Разумеется, такая мысль никак не могла порадовать Тоуда. Ведь до сих пор, когда он задумывался о своей возможной гибели, а возможностей погибнуть ему представлялось немало (несколько из них — в самое последнее время), смерть всегда представлялась ему славной и героической, на худой конец — романтически-изящной.
Неожиданно волна ледяного спокойствия окатила Тоуда и заставила его замедлить движения, чтобы дать себе возможность подумать. Разумеется, на окружающей обстановке это отразилось не лучшим образом: пыхтение гончих немедленно приблизилось к нему почти вплотную. Но эта пауза позволила Тоуду перевести дух и обратиться к себе с последними (как он искренне предполагал) словами:
— Я должен остановиться и повернуться к ним лицом! Да, я должен — и я так сделаю! Я встречу их, как подобает настоящему герою. Я приму бой и… и обращу в бегство этих трусливых тварей — я, внушающий ужас Тоуд, Тоуд-боец, Тоуд — разящий насмерть воин!..

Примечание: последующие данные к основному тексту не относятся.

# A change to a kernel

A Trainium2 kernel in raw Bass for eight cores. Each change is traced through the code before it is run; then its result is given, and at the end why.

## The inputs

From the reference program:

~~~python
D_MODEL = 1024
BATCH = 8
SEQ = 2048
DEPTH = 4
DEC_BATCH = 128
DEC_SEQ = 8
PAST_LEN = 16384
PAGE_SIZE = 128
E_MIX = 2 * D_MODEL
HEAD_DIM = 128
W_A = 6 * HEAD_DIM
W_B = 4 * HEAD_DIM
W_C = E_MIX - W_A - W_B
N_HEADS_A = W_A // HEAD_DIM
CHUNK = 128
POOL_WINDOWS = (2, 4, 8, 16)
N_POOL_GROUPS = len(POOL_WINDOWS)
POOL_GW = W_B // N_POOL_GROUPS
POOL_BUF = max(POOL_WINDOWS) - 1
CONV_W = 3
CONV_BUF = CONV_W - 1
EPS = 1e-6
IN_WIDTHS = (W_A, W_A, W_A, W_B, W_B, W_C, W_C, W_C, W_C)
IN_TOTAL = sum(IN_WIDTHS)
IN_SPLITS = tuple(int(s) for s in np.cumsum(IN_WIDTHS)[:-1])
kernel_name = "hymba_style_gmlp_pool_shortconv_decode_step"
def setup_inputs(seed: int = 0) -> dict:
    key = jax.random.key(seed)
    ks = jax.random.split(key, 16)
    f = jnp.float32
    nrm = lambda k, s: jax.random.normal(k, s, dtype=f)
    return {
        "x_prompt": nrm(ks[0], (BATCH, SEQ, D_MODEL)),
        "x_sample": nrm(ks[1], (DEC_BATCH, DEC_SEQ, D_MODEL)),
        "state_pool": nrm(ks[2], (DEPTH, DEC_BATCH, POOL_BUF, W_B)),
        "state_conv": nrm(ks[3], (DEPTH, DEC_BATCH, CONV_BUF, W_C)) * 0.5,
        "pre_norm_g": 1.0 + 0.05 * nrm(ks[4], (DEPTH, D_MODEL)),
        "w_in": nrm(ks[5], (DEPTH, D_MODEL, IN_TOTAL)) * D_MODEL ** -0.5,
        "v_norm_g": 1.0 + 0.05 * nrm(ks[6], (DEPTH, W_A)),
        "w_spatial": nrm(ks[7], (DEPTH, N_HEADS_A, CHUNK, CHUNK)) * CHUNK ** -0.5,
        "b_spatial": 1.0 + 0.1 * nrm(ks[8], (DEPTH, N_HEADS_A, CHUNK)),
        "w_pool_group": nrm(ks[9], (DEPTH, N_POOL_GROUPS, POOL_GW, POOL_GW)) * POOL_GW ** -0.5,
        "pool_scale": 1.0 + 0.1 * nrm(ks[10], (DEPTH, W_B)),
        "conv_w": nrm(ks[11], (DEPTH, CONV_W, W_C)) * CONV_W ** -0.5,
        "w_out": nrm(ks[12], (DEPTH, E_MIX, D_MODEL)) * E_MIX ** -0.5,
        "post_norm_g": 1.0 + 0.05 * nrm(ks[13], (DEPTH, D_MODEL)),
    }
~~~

В порыве отчаянного безумства, сменившем краткие мгновения спокойствия, Тоуд мгновенно убедил себя в том, что щетка для чистки труб, если орудовать ею с должным мастерством, должна послужить офицерским палашом и ручной мортирой одновременно. Вооруженный, таким образом, до зубов, Тоуд приготовился вступить в свой последний бой.
Еще мгновение — и он действительно соскочил бы со своего чугунного скакуна и со щеткой в руках влез бы на ближайшую кочку, чтобы занять господствующую тактическую высоту и подороже продать свою жизнь беснующимся, лающим ордам… Но — этому не суждено было случиться.
Не успел Тоуд ослабить пальцы, мертвой хваткой удерживавшие тяжелый руль, не успел он потянуться к привязанной к багажнику щетке, как прямо за его спиной зацокали копыта и неожиданно громко, оглушительно заревел охотничий рог. От неожиданности Тоуд вздрогнул, в чем было еще полбеды. Вслед за ним вздрогнул и велосипед, а точнее — его переднее колесо. И вот, резко вильнув в сторону, тяжелый велосипед воткнулся в какую-то из придорожных кочек, быть может именно в ту, которая могла бы стать господствующей высотой в последнем бою.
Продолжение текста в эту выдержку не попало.